По такому важнейшему вопросу, как вопрос о происхождении современного научного духа, эти писатели тоже не могли предложить никакой теории, объясняющей его исторические корни или его эволюцию. Чистый разум не мог возникнуть из чистого безумия. Не могло быть развития от одного к другому. Рассвет научного духа, с точки зрения Возрождения, был просто чудом, совершенно не подготовленным предшествовавшим ходом событий и не вызванным никакой причиной, которая была бы адекватна такому следствию. Эта неспособность объяснить исторически то, что они сами считали самым важным событием в истории, безусловно, очень симптоматична. Отсюда следует, что у них не было никакой общей удовлетворительной теории исторической причинности и они не могли всерьез верить в происхождение или генезис чего бы то ни было. Поэтому во всех их исторических работах описания причин исторических явлений поверхностны до абсурда. Именно эти историки, например, придумали карикатурное объяснение возникновения Ренессанса в Европе, связав его с падением Константинополя, с последовавшим изгнанием ученых и их переселением на новые места. Замечание Паскаля 27 , что если бы нос Клеопатры оказался длиннее, то вся история мира была бы иной, – типичное выражение этого отношения к исторической причинности. |79| Иными словами, оно – типичный показатель банкротства исторического метода, который, отчаявшись в возможности найти подлинное объяснение, приписывает самым банальным причинам весьма далеко идущие следствия. Эта неспособность обнаружить подлинно исторические причины, несомненно, связана с юмовской теорией причинности, в соответствии с которой мы совершенно не в состоянии воспринять какую бы то ни было связь между любыми двумя событиями.

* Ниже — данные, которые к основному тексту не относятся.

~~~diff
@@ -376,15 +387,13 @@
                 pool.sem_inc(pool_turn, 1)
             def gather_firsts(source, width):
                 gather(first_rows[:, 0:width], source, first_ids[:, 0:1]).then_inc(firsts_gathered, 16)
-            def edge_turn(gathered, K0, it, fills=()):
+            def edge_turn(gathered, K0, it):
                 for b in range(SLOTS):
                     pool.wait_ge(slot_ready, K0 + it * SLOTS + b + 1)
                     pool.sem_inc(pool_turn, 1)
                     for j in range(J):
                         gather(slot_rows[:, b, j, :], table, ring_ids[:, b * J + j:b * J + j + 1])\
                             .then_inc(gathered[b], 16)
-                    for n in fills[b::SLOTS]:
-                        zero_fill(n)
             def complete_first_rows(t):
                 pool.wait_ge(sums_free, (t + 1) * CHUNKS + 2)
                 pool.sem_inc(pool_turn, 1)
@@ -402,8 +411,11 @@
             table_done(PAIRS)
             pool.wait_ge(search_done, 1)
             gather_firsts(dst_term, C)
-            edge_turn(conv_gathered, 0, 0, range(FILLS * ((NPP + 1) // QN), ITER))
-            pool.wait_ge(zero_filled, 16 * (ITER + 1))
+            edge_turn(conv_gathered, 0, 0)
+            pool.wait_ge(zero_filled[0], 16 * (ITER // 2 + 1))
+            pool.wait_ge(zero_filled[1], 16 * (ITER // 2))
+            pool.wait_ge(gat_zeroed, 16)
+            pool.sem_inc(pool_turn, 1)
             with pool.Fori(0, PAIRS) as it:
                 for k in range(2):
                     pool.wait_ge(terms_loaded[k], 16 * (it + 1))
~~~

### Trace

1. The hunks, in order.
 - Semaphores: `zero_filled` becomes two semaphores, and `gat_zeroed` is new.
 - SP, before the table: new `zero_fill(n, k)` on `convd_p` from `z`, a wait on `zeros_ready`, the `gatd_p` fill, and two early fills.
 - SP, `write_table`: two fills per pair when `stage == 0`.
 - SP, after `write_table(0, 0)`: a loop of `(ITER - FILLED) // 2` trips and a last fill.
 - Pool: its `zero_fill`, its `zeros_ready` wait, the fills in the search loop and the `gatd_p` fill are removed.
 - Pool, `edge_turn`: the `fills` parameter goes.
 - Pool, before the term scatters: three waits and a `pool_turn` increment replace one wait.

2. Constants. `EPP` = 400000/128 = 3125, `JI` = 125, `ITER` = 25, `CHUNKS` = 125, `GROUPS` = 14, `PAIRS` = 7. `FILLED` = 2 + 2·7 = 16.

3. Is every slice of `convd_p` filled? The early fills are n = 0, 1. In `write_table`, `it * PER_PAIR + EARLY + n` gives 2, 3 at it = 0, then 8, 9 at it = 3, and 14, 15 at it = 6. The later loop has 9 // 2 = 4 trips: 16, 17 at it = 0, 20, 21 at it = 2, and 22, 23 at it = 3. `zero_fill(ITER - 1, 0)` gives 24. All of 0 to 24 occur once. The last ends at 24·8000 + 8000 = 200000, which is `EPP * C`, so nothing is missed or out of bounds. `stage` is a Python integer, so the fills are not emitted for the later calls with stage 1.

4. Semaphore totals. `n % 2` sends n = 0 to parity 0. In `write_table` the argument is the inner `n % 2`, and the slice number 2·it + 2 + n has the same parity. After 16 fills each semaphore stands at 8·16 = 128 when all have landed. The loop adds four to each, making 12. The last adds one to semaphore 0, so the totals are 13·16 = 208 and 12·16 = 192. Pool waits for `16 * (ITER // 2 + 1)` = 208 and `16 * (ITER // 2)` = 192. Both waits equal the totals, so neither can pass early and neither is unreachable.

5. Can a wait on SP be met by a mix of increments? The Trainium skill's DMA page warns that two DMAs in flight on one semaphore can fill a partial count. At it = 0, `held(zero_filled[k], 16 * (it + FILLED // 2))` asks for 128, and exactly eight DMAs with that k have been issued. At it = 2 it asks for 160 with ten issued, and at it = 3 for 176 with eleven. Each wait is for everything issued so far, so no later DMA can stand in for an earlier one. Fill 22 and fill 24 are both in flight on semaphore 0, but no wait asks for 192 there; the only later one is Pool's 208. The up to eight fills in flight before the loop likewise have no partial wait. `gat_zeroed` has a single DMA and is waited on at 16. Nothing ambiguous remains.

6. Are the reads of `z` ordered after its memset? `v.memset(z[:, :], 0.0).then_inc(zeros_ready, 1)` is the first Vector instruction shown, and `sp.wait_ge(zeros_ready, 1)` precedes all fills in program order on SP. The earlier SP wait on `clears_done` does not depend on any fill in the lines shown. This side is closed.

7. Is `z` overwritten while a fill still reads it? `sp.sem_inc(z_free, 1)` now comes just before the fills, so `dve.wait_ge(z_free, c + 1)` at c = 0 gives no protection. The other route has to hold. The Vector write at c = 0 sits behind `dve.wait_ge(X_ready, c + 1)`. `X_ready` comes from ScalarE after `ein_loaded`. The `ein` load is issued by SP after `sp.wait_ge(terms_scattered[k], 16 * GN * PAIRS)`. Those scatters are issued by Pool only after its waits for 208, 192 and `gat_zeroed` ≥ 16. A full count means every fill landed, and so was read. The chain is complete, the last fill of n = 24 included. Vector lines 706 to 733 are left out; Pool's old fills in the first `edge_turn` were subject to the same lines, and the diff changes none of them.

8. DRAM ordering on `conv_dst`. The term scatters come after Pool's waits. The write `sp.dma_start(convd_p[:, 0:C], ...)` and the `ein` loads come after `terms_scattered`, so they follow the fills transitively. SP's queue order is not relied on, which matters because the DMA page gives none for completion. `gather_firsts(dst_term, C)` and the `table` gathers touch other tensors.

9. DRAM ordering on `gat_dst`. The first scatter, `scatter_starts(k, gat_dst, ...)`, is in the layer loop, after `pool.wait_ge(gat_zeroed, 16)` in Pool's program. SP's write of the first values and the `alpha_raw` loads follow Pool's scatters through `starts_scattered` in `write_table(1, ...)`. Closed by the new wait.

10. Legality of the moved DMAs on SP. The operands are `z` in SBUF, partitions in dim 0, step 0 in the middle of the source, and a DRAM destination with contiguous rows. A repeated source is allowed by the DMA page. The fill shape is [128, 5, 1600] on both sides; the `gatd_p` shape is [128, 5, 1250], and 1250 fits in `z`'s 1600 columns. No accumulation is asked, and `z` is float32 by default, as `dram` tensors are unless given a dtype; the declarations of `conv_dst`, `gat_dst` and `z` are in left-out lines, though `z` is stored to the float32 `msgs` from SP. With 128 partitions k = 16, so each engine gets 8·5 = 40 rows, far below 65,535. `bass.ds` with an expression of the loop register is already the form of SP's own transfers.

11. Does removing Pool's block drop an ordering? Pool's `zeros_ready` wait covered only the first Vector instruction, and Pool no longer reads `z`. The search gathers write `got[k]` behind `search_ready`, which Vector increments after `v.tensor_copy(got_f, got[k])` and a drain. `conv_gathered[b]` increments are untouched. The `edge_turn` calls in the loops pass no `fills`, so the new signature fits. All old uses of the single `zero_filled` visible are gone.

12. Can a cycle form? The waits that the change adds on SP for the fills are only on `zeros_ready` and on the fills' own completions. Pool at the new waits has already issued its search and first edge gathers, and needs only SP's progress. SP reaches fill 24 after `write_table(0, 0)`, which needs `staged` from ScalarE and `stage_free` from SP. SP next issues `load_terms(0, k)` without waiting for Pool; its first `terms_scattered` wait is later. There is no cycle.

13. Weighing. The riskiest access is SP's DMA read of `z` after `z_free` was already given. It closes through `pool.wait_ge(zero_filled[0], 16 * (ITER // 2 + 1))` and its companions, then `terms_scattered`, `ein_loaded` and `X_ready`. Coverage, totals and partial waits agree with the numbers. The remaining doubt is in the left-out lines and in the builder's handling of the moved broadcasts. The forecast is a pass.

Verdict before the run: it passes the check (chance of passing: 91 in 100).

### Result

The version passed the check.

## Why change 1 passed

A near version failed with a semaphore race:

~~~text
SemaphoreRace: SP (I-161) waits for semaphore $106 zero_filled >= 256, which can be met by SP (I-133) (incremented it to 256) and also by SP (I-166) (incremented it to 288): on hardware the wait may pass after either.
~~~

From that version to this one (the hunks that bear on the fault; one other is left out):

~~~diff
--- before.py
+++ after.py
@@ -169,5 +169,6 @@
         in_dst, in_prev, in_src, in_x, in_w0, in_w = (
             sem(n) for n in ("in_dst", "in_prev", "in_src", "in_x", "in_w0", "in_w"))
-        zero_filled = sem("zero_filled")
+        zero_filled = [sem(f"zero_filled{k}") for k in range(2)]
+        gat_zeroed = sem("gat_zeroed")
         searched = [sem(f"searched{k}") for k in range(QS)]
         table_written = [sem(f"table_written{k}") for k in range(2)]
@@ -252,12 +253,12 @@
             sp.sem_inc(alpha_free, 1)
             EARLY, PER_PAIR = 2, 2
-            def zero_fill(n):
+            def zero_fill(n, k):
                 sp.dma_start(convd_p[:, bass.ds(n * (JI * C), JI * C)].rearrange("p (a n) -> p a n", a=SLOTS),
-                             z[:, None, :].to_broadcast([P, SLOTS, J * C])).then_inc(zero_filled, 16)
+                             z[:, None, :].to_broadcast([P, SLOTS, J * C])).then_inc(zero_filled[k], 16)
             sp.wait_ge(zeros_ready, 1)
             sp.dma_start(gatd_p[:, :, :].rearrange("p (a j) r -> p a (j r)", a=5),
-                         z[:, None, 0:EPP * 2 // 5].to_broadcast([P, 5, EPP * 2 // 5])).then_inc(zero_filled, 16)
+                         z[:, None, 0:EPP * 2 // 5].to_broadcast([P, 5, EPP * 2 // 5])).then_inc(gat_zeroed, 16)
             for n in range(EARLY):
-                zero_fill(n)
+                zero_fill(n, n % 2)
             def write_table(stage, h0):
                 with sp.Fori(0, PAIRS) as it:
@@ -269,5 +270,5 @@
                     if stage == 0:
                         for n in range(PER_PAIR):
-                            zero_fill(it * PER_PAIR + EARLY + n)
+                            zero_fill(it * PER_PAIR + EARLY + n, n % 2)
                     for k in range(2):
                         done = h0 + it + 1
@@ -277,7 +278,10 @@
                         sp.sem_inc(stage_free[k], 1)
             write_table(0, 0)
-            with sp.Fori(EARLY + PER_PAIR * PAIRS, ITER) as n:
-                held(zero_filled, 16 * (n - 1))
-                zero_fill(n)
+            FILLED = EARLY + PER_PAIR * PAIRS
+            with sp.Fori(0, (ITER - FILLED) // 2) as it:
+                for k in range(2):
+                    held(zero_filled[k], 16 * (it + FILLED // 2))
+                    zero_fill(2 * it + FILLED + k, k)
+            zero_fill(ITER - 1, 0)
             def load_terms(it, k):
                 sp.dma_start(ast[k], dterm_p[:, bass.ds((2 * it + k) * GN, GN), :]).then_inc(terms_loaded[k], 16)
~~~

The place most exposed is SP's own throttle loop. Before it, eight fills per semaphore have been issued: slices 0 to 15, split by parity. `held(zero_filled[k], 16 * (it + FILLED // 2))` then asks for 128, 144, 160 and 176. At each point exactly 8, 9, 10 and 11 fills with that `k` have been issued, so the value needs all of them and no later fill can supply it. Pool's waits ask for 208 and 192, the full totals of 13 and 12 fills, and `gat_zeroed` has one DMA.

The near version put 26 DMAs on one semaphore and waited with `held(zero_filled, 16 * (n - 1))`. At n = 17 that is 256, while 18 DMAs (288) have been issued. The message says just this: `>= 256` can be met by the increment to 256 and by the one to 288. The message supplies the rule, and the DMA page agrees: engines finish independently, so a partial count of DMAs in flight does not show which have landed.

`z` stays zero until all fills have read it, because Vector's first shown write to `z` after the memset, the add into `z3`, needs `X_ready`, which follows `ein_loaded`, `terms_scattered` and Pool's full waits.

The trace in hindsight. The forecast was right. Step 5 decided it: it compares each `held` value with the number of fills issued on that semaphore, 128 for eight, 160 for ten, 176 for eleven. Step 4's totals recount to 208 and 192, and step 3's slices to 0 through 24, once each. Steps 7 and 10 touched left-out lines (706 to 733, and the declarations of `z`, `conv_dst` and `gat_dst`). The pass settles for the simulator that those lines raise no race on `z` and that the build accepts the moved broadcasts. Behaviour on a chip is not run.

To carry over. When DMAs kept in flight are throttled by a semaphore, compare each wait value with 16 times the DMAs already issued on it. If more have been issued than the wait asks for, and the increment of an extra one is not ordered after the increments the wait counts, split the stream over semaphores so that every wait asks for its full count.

По-видимому, наилучшую краткую оценку историографии Просвещения можно было бы дать, сказав, что просветители переняли концепцию исторического исследования, изобретенную церковными историками конца семнадцатого века, и направили ее против них, пользуясь ею в подчеркнуто антицерковном, а не церковном духе, как делали последние. Не было предпринято ни одной попытки поднять историю над уровнем простой пропаганды. Напротив, пропагандистский аспект истории был усилен, ибо крестовый поход во имя разума все еще оставался священной войной, и Монтескье попал в самую точку, когда говорил, что Вольтер по своему духу был историком-монахом, пишущим для монахов *. В то же самое время историки этого периода добились некоторых определенных успехов. Будучи нетерпимыми и ослепленными страстью, они отстаивали терпимость. Совершенно неспособные оценить творческую силу народного духа, они в своих трудах стали на точку зрения подданных, а не правительств и тем самым придали совершенно новое значение истории ремесел и наук, промышленности и торговли, истории культуры вообще. Сколь бы ни были они поверхностны в поисках исторических причин, они все же их искали и, следовательно, неосознанно понимали историю, вопреки Юму, как процесс, в котором одно событие необходимо влечет за собой другое. Таким образом, их собственная мысль заключала в себе некое бродящее начало, которое имело тенденцию разрушить догмы, созданные ими самими, вывести историю за ограниченные рамки, ими же самими наложенные. В их работах глубоко скрывалось представление об историческом процессе как процессе, развивающемся не по воле просвещенных деспотов и не по жестким планам потустороннего божества, а в результате необходимости, присущей ему самому, имманентной необходимости, при которой само неразумие оказывается замаскированной формой разума.